The lessons of HIV point us to three urgent policy commitments:
- Sustained and predictable funding for biomedical research, not boom-and-bust cycles tied to emergencies. Stable investment enables discovery, supports young scientists, and prepares institutions for what we cannot yet see.
- Modernized global and domestic surveillance systems so we can detect viral threats before they become unmanageable.
- Expanded investment in long-term prevention and care for people living with HIV, particularly in understanding why chronic inflammation and immune dysfunction persist despite therapy.

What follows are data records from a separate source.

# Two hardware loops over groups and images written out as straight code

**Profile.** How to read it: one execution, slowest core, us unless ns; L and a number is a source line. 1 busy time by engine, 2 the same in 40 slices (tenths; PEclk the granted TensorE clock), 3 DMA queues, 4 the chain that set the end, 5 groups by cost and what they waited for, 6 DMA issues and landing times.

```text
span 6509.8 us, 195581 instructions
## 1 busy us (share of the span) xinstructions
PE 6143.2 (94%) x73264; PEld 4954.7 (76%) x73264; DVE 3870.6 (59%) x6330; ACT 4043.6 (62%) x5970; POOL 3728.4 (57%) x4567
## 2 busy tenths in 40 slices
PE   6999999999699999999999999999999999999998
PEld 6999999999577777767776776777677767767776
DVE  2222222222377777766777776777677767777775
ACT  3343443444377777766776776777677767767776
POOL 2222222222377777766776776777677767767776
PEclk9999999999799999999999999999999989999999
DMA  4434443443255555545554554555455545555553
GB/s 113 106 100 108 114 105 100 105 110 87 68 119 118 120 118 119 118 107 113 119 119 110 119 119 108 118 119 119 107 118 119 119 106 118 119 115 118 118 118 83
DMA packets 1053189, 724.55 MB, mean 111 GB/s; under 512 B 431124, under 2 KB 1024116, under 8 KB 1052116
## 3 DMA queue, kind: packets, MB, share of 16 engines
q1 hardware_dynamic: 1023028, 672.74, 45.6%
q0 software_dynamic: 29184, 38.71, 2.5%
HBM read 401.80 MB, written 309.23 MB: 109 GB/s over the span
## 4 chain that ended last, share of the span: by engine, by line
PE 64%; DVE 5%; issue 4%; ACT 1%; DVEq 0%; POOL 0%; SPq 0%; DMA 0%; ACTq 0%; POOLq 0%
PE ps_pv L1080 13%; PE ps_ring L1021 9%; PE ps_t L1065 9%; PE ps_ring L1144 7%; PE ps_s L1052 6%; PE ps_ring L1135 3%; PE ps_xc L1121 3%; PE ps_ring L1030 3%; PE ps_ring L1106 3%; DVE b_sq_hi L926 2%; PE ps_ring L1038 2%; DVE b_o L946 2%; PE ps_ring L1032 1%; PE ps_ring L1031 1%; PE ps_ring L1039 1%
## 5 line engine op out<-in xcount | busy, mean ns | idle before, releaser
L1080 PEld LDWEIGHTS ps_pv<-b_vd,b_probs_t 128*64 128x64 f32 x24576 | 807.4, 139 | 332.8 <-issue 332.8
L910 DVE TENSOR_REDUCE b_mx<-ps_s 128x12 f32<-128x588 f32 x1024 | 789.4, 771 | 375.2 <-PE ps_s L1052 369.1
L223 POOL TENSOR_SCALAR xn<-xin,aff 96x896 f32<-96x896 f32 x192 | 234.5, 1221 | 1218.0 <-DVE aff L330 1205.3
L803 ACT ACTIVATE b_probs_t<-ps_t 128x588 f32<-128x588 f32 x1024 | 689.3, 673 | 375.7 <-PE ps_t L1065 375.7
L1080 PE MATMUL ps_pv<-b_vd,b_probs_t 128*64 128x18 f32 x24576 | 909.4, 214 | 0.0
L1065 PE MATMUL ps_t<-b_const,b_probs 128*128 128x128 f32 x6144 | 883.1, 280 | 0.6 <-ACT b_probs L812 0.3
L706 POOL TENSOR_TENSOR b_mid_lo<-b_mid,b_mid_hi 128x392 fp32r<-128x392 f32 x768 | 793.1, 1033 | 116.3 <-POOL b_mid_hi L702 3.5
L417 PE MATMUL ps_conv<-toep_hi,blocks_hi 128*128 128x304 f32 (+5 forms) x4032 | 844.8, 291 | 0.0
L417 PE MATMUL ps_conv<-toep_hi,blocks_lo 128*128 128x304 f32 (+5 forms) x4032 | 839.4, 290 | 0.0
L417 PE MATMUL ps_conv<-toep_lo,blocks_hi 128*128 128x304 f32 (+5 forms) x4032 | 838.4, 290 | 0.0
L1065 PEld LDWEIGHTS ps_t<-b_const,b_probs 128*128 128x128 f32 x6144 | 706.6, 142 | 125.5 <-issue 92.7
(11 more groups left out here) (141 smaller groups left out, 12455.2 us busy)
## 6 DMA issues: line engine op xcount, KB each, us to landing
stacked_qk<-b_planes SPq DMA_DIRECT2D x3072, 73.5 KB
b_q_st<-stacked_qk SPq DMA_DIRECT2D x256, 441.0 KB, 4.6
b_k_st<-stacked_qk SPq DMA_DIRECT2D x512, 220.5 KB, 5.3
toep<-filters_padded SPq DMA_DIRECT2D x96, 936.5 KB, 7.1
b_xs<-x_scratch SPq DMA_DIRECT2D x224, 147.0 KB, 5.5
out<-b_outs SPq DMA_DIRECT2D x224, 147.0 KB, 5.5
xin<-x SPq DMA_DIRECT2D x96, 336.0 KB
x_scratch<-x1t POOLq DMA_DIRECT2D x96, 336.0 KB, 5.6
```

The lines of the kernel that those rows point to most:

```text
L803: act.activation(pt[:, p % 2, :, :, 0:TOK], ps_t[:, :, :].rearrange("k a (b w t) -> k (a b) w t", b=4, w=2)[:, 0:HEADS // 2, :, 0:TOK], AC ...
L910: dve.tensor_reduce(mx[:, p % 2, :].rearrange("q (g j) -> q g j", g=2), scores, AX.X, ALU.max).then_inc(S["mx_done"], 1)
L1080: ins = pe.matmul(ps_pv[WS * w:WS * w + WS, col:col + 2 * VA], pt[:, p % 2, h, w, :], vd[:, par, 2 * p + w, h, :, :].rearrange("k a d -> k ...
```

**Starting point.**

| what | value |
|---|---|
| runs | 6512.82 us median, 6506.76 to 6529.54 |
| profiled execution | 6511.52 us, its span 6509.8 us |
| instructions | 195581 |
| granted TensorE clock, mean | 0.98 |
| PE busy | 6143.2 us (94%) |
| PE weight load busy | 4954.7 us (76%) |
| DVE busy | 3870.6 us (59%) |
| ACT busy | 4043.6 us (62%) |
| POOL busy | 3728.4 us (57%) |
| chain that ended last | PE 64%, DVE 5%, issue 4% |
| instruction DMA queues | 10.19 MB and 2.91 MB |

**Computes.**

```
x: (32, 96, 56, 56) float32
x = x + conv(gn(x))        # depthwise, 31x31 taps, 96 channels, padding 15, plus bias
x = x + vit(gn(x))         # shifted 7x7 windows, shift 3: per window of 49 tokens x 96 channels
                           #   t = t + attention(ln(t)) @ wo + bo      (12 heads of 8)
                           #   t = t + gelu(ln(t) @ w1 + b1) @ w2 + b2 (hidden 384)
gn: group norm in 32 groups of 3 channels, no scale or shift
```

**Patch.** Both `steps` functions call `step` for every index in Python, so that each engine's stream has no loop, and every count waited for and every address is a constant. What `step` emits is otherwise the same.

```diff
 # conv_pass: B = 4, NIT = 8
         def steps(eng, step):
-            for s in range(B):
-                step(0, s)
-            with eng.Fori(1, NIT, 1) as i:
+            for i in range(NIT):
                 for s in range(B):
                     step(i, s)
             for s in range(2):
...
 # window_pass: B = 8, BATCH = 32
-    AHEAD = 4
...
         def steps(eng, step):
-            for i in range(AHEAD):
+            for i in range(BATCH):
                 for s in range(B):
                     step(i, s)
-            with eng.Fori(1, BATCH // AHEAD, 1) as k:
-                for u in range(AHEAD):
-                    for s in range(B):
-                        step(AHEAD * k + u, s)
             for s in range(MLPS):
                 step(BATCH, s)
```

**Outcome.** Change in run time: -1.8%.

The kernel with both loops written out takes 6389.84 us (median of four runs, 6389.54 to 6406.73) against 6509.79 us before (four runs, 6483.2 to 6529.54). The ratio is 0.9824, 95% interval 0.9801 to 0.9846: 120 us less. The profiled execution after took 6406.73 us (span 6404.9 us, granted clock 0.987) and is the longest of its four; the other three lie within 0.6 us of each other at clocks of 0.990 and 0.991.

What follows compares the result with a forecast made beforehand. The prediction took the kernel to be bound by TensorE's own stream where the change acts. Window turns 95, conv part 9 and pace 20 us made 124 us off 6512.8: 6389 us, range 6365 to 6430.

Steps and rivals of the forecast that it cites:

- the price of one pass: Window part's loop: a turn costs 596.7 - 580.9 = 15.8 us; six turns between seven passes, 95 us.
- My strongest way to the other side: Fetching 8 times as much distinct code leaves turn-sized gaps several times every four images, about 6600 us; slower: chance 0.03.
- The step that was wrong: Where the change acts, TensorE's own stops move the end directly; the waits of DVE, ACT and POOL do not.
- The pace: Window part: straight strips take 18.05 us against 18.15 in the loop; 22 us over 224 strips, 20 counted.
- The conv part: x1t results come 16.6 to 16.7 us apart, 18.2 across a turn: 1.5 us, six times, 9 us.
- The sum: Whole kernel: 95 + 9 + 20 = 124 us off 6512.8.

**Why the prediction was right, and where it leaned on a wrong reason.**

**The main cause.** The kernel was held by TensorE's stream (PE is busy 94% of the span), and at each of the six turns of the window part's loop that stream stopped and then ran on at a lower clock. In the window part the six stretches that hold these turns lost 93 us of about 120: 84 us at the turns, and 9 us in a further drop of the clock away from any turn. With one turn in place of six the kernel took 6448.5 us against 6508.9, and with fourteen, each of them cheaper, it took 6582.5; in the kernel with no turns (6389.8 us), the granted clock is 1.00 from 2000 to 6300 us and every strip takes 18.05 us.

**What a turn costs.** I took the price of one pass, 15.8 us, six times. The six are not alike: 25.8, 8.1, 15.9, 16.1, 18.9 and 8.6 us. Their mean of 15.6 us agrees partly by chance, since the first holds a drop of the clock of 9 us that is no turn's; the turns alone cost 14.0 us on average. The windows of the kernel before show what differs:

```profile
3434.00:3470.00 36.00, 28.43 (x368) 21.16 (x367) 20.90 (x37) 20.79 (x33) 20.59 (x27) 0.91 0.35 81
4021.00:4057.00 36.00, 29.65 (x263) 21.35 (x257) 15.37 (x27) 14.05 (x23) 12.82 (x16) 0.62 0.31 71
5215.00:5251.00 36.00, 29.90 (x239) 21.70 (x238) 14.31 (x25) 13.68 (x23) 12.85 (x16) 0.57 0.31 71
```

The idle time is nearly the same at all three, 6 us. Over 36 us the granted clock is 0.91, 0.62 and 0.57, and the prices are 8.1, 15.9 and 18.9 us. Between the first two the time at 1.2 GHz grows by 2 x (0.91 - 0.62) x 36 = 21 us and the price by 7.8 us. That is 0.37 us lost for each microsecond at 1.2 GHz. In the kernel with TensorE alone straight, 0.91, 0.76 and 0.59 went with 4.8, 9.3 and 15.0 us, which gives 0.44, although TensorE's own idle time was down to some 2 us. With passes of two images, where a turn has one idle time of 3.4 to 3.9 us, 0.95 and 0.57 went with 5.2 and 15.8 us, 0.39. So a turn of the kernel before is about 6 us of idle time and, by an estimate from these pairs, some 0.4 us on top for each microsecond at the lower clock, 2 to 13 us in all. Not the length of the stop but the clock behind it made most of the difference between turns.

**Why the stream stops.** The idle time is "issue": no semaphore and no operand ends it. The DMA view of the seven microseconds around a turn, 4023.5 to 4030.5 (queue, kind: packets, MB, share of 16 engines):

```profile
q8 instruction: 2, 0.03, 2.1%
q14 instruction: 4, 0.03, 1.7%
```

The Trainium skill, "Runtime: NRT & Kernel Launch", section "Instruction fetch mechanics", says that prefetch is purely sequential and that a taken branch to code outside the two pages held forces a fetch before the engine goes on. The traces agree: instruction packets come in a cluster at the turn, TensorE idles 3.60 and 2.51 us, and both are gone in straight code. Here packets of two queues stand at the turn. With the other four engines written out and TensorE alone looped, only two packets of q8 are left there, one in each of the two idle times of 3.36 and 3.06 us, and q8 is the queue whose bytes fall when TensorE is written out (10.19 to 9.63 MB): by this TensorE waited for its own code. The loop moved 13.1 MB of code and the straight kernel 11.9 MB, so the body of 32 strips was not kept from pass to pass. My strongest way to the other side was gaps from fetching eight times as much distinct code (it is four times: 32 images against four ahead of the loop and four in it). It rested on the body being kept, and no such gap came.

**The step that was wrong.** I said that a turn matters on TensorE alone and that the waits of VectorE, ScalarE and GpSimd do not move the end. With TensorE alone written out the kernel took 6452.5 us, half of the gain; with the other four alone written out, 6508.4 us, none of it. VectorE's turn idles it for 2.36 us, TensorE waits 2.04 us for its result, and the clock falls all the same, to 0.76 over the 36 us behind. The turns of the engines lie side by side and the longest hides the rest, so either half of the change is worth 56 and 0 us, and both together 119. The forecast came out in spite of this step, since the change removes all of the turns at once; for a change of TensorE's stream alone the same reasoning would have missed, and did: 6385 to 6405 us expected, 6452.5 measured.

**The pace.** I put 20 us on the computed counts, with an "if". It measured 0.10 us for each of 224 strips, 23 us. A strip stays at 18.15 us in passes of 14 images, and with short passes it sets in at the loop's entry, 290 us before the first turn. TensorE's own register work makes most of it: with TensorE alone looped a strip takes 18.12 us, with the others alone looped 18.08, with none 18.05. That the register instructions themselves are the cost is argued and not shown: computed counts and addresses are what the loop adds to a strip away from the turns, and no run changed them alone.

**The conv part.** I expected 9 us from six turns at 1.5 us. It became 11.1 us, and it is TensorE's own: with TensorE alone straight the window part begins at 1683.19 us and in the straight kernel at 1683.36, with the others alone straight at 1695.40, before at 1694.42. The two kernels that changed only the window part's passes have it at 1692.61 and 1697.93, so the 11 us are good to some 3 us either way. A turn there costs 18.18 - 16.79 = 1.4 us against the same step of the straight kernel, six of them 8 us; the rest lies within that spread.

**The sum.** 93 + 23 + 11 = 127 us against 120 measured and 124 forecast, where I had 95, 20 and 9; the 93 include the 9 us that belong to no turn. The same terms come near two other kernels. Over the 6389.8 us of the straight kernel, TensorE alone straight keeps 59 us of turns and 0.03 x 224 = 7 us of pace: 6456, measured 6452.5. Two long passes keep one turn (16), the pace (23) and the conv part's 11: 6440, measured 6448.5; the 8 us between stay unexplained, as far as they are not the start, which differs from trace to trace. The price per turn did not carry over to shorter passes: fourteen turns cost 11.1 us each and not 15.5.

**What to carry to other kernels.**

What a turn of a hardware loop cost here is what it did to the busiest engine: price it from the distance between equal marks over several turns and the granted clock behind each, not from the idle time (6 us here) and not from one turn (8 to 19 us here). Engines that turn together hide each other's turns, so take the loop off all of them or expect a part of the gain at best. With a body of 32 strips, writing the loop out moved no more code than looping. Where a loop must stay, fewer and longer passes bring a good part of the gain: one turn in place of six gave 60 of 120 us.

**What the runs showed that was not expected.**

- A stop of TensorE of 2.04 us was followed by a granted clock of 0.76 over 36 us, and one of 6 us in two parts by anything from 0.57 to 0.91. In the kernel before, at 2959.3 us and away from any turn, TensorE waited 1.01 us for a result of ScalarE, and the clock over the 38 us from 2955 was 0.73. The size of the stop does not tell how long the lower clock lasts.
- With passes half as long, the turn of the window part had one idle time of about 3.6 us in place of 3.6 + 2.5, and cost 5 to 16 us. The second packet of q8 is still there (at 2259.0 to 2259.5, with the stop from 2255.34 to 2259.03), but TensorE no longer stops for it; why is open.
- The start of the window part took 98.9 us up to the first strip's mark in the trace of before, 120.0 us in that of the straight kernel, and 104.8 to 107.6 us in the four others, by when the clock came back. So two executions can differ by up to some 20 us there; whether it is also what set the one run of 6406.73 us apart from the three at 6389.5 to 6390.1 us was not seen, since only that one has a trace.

This knowledge will shape not only the future of HIV care but also our approach to other viral infections, including COVID-19. Strong prevention and cure-focused research are also economically sound strategies, given the long-term cost of lifelong treatment.
I frequently think of the patients who endured the early years of the AIDS epidemic with courage, and of the clinicians and researchers who devoted their lives to understanding this virus. Their legacy calls us not only to remember, but to prepare.
Robert C. Gallo, MD, is co-founder and international scientific director of the Global Virus Network (GVN), founding director of the Institute for Translational Virology & Innovation at the University of South Florida Morsani College of Medicine, and director of the Microbial Oncogenesis Program at Tampa General Hospital Cancer Institute.